The following is a partial list of useful features to give the user an indication of the versatility of SimuPec:
- Two power electronics simulators; SimuPec® which is a conventional non fixed admittance simulator and SimuPec_FA® the Fixed admittance matrix simulator.
- Circuit Partitioning and decoupling (for both Simulators SimuPec_FA and SimuPec)
- Interactive and Dynamic Parameters Variation (non-fixed admittance Simulator SimuPec only)
- Modeling of Nonlinear and Time Variant Components
- Modular multilevel converter blockset “MMC-BLOCKSET”
SimuPec® and SimuPec_FA®:
SimuPec® is a conventional non fixed admittance simulator and SimuPec_FA® the Fixed admittance matrix simulator. Both of them can simulate the same power elecronics system without any modifications of the C-Circuit describtion file.
Circuit Partitioning and decoupling:
SimuPec® and SimuPecFA® make use of system-partitioning by dividing the whole large scaled power electronics system containing thousands of switching device, thermal and electromechanical devices into many small sub-systems with different scale of time constants. This leads to remarkable speedup over single system (single very large system matrix).
A single time step delay is needed only if the S-function block needs to communicate with other blocks, for example in the MMC-converter there is no need of any time delay between the S-function blocks of the converter arms because there are no communications needed between each others. Between the S-function block of the converter arms and the main power supply circuit you should add single time step delay.
The figure below shows one MMC-converter station modeled as 7 Simulink blocks. One Simulink block for each arm (half leg) of the converter and one Simulink block for the power supply circuit.
The circuit topoloy of the 6-arms of converter are exsactly the same, they make use the same paramter-vector, however they need different input-vector and deliver different output-vector. Therefor you need to model only one converter arm and use it (copy and paste) for the other converter arms after modification of the respective input-vector and output-vector.
MMC Conveter station modeled as 7 S-function blocks
The basic model of the switching devices by the fixed admittance Simulator is a fixed admittance G=1/ohm during both switching states; although different values are used in the history source current Vector.
By the non fixed admittance Simulator, the basic model of the switching device is a piecewise linear model. The resistance value changes according to the switching state, it takes a very high value (Roff>1e6) in the turn-off state and a very small value (Ron<1e-3) in the turn-on state. The transition between these two states takes place instantaneously.

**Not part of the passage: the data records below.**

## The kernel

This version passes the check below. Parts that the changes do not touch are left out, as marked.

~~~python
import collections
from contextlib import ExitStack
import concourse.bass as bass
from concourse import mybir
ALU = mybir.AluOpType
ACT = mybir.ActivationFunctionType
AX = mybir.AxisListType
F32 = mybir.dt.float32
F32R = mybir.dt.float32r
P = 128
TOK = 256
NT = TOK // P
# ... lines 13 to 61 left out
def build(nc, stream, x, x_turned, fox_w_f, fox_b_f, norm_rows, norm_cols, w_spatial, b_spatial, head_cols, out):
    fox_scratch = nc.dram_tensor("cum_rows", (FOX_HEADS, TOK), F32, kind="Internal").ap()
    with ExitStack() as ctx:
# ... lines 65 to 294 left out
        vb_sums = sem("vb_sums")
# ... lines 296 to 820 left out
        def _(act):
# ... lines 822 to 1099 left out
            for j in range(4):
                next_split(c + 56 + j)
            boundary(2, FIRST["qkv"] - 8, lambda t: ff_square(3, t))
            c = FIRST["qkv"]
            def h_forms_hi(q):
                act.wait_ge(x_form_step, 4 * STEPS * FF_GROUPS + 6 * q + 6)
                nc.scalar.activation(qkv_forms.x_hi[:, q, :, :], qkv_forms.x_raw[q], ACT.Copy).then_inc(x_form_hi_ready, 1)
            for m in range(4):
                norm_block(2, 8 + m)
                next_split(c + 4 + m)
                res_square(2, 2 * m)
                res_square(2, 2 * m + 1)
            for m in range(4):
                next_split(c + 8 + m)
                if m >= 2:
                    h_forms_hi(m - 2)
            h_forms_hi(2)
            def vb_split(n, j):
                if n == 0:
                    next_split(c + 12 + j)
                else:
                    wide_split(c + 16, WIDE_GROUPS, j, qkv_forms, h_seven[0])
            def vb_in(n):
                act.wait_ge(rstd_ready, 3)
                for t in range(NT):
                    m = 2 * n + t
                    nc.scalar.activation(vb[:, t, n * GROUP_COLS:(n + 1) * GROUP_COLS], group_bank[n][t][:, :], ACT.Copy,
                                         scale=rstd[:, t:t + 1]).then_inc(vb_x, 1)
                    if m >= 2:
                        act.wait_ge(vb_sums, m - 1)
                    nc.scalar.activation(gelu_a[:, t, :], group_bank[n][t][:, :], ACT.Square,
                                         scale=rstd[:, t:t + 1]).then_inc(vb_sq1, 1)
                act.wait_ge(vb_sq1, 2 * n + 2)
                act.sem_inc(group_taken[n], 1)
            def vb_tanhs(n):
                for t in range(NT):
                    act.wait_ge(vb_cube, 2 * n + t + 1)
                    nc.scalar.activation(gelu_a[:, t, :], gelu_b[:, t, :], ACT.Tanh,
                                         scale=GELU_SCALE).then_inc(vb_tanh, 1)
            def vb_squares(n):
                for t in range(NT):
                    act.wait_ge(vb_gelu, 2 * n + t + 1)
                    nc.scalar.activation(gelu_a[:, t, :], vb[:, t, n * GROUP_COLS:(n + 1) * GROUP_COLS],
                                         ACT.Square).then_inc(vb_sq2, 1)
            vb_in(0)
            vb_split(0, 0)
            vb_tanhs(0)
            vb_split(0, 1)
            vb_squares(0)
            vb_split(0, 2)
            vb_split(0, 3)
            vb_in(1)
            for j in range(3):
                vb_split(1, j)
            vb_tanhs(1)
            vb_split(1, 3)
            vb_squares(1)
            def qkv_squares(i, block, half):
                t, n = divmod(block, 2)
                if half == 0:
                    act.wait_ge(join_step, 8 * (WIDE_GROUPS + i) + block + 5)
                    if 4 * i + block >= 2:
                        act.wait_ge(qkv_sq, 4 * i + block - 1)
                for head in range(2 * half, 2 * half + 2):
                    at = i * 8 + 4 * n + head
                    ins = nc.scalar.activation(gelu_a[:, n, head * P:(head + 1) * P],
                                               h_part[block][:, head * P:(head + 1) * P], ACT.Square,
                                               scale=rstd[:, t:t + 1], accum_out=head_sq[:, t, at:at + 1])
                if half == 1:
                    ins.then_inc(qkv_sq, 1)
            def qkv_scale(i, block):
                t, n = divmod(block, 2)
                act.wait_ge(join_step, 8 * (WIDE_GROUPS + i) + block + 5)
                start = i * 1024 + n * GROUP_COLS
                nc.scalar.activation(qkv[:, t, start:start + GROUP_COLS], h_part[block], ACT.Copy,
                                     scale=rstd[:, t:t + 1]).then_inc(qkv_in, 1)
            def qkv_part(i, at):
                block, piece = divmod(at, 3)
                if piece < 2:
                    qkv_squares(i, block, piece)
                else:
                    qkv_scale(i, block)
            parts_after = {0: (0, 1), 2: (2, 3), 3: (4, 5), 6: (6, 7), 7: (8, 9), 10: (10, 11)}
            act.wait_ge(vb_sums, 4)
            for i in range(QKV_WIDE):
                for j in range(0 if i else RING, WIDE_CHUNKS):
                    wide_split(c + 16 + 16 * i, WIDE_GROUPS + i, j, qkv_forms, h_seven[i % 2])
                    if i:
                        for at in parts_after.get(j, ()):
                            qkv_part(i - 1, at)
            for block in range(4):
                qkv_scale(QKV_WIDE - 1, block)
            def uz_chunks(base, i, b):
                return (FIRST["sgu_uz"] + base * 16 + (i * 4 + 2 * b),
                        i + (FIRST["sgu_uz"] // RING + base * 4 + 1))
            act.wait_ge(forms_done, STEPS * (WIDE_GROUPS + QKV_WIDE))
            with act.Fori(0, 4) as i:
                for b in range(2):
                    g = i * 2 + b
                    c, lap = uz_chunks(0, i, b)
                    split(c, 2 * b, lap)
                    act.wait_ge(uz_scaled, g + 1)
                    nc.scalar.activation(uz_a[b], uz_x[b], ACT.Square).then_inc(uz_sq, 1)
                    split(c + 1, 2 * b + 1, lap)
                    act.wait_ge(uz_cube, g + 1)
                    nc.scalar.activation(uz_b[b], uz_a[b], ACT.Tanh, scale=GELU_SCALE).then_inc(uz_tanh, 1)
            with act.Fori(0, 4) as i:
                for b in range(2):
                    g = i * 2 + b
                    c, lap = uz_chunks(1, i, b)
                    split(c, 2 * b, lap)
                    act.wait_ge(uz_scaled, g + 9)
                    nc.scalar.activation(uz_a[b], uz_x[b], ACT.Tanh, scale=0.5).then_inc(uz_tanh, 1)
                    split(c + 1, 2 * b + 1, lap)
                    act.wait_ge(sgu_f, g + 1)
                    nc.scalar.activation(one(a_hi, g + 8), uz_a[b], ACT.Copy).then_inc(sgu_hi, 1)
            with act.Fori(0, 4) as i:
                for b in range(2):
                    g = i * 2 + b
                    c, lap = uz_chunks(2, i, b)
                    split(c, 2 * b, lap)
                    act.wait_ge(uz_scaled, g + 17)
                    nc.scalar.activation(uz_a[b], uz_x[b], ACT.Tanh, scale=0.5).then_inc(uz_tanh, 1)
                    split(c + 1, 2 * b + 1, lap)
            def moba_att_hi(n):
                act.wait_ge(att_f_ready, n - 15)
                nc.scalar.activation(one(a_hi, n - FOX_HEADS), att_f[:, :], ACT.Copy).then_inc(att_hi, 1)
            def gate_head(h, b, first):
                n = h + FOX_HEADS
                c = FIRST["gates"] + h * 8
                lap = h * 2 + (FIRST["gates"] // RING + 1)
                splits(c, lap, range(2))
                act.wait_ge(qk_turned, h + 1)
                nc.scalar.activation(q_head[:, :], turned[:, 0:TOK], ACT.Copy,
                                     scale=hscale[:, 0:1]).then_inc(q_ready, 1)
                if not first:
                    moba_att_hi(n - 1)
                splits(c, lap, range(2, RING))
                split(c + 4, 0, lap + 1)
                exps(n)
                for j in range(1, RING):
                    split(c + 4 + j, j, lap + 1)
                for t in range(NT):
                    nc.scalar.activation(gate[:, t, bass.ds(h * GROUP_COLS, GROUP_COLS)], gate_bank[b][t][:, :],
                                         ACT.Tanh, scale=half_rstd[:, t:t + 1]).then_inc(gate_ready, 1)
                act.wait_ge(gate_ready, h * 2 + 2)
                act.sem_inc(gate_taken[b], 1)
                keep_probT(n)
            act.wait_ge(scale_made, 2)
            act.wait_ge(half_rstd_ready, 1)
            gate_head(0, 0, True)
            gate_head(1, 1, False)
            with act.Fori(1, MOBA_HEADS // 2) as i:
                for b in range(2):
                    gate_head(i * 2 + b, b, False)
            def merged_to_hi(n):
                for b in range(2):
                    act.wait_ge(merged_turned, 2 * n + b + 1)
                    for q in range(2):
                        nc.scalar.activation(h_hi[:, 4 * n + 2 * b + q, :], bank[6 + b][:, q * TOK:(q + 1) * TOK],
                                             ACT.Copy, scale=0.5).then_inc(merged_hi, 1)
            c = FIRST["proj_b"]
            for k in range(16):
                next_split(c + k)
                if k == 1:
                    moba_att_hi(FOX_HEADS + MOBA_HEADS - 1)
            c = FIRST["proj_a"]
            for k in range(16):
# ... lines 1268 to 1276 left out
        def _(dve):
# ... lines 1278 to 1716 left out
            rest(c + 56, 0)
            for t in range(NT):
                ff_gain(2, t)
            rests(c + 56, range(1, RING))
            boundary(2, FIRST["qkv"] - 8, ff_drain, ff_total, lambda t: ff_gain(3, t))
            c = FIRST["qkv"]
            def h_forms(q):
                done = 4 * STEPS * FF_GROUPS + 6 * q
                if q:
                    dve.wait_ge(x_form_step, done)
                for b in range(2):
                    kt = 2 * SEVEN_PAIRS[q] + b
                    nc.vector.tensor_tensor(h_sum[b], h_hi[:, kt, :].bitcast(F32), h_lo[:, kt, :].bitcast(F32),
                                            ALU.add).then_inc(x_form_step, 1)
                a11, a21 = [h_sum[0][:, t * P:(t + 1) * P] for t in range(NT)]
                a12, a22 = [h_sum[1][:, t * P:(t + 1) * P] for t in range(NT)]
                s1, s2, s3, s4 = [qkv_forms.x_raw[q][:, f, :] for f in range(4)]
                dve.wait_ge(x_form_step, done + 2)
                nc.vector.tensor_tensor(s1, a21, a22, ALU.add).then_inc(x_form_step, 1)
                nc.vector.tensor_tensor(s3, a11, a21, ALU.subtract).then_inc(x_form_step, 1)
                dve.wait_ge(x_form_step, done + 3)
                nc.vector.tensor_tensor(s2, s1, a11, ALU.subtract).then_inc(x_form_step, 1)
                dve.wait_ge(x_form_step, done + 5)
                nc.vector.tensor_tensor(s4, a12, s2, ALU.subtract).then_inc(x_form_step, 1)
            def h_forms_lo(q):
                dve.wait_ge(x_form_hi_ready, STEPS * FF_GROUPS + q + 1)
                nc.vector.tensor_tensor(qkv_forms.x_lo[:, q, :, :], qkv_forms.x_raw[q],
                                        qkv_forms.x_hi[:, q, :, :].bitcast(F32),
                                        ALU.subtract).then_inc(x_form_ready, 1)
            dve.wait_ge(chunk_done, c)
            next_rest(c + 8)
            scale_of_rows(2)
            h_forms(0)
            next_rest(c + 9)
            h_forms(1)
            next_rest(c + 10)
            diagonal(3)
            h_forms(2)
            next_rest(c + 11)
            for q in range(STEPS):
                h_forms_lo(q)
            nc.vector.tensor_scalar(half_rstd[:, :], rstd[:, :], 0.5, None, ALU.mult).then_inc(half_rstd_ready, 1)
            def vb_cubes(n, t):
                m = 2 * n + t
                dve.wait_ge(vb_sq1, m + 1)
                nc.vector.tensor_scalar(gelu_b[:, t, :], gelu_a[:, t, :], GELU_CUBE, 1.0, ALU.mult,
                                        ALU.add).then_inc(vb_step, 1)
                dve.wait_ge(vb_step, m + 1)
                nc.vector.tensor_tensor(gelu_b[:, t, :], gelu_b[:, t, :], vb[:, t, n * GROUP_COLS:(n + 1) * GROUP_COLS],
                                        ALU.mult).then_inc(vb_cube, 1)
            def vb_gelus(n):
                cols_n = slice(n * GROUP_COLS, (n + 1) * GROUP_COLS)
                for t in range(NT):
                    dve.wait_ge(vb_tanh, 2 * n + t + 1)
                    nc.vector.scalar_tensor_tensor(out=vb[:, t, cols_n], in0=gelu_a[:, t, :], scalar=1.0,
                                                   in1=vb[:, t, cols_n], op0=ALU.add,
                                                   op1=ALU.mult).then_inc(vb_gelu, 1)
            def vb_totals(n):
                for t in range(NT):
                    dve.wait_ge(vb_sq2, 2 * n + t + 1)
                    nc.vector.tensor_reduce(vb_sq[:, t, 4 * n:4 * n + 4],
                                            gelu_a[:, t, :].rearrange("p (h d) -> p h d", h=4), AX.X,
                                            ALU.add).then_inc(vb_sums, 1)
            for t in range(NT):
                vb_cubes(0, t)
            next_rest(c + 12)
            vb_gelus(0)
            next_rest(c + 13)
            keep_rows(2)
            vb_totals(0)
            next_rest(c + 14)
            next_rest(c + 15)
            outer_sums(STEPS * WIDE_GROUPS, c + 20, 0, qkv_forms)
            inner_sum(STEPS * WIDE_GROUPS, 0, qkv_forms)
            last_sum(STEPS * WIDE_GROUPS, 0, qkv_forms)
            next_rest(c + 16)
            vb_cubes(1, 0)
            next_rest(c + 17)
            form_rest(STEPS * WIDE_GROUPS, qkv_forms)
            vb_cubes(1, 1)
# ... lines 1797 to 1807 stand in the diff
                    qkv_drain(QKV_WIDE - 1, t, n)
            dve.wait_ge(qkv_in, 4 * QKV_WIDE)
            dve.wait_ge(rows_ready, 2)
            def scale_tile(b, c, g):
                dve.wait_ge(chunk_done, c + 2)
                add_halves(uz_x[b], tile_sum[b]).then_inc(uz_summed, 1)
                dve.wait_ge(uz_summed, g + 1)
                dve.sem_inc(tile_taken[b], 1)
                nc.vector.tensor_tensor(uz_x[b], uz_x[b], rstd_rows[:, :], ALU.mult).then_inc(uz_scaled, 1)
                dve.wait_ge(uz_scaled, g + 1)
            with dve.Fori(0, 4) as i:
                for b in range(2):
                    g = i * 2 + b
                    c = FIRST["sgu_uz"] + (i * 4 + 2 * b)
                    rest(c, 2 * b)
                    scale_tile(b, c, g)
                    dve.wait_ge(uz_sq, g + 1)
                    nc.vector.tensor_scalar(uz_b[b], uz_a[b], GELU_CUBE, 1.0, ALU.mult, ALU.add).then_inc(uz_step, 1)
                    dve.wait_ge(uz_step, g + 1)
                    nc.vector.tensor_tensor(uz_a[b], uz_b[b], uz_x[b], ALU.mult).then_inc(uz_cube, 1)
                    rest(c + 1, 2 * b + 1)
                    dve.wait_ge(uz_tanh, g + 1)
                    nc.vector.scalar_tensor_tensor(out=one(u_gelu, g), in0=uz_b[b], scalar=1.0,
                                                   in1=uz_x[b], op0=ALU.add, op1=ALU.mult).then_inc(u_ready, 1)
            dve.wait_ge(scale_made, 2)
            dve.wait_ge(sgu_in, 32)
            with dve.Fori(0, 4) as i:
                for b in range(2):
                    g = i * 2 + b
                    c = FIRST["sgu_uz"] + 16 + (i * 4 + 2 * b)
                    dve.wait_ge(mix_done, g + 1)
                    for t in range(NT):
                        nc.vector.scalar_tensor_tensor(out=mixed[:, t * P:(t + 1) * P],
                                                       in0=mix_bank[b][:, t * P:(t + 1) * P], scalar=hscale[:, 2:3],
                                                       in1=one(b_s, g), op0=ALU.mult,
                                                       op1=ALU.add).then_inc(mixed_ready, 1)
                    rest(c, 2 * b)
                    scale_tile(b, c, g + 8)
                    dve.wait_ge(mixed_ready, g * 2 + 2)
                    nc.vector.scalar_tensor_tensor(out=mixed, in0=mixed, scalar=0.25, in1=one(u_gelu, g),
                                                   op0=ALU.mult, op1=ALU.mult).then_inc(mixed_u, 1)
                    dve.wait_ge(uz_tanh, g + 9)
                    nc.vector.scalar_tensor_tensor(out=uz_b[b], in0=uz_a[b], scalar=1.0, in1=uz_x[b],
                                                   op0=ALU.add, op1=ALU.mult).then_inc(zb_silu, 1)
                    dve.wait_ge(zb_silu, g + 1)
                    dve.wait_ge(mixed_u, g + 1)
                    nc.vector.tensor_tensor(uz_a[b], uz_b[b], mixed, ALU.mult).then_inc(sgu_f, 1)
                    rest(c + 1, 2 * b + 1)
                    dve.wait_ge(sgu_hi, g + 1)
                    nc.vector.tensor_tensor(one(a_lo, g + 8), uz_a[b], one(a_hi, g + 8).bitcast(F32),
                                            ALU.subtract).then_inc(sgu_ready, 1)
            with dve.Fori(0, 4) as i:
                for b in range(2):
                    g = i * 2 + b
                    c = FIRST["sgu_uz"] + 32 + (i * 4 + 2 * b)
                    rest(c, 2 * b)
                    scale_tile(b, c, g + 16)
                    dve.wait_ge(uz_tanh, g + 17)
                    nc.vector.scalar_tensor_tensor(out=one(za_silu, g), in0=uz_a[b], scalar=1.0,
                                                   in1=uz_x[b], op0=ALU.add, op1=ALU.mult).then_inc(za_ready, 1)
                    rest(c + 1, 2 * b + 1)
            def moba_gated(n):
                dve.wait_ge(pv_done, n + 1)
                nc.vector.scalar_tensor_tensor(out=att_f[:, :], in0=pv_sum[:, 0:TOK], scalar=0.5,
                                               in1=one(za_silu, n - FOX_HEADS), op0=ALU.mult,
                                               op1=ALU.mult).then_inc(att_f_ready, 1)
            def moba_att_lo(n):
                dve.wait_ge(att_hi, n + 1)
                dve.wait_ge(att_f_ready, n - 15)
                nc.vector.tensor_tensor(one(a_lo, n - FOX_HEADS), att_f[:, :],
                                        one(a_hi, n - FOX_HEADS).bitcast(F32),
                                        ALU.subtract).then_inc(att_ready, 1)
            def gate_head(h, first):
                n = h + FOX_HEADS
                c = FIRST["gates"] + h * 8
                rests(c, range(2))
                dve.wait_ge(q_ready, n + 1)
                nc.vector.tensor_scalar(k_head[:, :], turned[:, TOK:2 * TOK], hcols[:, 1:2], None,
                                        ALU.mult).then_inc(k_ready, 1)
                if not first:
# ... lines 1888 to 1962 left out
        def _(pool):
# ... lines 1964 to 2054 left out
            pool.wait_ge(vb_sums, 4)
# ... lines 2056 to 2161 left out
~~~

Interactive and Dynamic Parameters Variation (SimuPec only):
All components parameters can be defined not only as constant values or as elements of the Simulink parameter vector p[0, 1, 2, …] but also as elements of the Simulink input vector u[0, 1, 2, …]. Components parameters can be interactively changed during the simulation by changing the value of the Simulink parameter vector in the Simulink model. They can also be dynamically defined by any Simulink’s block via the input vector u[0, 1, 2, …].
The number of basic components offered by SimuPec is very small compared to other simulators. There is only e.g. one general purpose Resistor . The same is true for the general purpose inductors, capacitors, voltage and current sources etc. The reason for this is the possibility of dynamic variation of the components parameters.

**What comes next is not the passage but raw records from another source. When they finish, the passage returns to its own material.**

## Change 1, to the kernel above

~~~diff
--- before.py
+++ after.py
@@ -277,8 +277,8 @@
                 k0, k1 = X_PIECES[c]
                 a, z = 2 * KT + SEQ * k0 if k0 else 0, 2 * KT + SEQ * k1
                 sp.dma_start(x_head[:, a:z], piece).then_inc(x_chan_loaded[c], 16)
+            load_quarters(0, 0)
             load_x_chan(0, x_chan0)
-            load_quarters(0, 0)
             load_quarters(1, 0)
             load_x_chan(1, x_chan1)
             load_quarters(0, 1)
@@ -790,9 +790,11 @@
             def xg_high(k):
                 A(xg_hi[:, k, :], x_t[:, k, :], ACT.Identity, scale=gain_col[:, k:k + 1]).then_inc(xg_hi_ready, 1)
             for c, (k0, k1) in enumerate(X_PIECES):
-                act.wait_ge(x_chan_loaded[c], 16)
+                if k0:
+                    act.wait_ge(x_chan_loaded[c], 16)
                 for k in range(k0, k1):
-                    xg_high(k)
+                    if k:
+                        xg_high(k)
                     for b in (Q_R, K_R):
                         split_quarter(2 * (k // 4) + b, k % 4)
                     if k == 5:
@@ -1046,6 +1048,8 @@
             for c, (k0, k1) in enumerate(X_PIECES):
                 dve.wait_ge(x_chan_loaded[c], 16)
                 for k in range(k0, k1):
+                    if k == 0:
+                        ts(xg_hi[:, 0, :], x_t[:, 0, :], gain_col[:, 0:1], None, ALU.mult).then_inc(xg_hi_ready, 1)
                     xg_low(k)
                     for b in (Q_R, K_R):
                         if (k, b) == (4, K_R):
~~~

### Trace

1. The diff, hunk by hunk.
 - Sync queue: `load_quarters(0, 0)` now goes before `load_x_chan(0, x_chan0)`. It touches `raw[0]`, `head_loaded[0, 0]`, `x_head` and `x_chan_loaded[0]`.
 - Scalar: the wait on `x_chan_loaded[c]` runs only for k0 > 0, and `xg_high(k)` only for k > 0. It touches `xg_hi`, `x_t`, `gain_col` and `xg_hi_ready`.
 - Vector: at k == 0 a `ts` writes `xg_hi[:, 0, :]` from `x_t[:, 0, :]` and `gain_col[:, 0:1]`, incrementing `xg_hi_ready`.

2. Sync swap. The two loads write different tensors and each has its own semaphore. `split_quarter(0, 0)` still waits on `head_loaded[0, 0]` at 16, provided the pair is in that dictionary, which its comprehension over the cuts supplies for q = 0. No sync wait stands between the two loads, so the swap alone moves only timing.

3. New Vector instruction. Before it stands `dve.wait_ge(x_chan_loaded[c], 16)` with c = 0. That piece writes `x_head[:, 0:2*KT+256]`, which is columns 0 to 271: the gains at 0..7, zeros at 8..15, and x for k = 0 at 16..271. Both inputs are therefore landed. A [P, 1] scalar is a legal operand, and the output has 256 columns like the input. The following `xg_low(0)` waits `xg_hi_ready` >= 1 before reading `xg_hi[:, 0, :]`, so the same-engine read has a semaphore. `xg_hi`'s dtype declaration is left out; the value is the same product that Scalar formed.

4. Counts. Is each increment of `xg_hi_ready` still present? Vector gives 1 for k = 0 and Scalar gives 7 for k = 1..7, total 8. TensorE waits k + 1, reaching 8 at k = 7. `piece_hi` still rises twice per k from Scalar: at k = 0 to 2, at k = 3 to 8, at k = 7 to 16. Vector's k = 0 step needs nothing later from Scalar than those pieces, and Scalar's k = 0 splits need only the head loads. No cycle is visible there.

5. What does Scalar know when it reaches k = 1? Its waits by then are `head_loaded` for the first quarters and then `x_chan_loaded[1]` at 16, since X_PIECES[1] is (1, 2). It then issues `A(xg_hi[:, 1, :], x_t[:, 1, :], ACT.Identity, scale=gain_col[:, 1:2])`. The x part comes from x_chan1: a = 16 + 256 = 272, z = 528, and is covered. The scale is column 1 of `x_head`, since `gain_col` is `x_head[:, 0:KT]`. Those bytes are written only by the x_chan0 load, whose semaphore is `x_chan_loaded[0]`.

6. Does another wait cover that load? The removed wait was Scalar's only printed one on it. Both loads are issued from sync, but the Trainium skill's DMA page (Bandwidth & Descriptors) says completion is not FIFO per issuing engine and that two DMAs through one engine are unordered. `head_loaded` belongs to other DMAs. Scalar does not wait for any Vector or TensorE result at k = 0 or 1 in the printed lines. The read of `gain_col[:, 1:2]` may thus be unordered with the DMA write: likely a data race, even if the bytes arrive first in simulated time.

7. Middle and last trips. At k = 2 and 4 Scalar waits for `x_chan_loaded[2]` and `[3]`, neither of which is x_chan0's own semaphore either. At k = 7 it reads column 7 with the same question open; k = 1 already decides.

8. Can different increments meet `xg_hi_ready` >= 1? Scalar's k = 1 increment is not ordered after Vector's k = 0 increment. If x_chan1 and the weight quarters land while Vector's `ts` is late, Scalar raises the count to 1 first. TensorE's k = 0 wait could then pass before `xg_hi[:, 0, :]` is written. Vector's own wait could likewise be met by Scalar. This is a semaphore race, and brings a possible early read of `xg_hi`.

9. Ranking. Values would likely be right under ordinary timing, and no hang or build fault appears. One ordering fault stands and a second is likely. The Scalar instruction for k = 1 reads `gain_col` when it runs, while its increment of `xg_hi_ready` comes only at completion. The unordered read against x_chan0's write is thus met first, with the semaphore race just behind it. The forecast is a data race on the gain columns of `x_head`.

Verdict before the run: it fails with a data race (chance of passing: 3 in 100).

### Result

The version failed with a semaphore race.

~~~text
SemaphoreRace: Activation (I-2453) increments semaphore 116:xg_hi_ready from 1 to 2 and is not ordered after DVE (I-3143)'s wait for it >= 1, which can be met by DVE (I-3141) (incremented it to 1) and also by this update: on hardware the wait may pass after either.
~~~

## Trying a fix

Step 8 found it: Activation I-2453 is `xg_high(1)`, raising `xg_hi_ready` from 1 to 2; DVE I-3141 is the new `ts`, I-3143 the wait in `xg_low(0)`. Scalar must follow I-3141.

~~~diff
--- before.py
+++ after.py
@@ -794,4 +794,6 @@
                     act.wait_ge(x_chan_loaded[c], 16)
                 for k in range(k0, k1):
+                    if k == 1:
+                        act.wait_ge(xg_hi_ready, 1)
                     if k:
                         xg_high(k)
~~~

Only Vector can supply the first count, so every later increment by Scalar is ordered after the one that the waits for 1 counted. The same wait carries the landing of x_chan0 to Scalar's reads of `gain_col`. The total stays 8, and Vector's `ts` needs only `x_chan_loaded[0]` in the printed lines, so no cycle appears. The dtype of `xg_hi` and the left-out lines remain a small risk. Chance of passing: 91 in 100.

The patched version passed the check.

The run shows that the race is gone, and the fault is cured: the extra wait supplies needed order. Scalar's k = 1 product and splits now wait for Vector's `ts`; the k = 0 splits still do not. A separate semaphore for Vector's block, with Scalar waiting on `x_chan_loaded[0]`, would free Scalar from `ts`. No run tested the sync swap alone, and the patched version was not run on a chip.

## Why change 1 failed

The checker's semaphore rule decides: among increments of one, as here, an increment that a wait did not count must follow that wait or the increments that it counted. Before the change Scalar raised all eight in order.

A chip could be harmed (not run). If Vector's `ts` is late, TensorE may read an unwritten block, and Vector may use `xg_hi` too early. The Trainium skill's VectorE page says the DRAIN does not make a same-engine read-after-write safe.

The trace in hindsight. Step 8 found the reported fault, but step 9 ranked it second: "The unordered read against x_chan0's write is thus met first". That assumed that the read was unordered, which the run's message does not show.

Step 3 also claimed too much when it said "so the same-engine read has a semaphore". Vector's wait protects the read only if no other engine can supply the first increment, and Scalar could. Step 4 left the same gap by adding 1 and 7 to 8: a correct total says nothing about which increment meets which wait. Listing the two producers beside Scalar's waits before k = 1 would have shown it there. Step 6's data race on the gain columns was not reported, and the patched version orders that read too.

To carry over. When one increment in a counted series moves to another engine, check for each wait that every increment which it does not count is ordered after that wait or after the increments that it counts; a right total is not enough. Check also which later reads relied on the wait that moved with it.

Modeling of Nonlinear and Time Variant Components:
SimuPec provide two methods to model nonlinear and time variant circuit components (R, L and C).
- You can use the built-in nonlinear circuit components (R_NL, L_NL and C_NL).
- The nonlinear resistance R_NL is modeled as a current source its value is a function of the voltage on R_NL, either as an equation i=f(v) or in tabular form.
- The nonlinear inductance L_NL is modeled also as a current source its value is a function of the flux linkage ψ of L_NL, either as an equation i=f(ψ) or in tabular form. The flux linkage on L_NL is caculated in simulink by integrating the voltage drop on L_NL.
- The nonlinear capacitance C_NL is modeled as a voltage source its value is a function of electrical charge on C_NL, either as an equation v=f(Q) or in tabular form. The electrical charge on C_NL is caculated in simulink by integrating the current through C_NL.
- You can use the built-in circuit components (R, L and C) and deliver the instantaneous value of the circuit components (R, L and C), depending on the current or voltage of these components, either as equations R=f(v), L=f(i) and C=f(v) or in tabular form.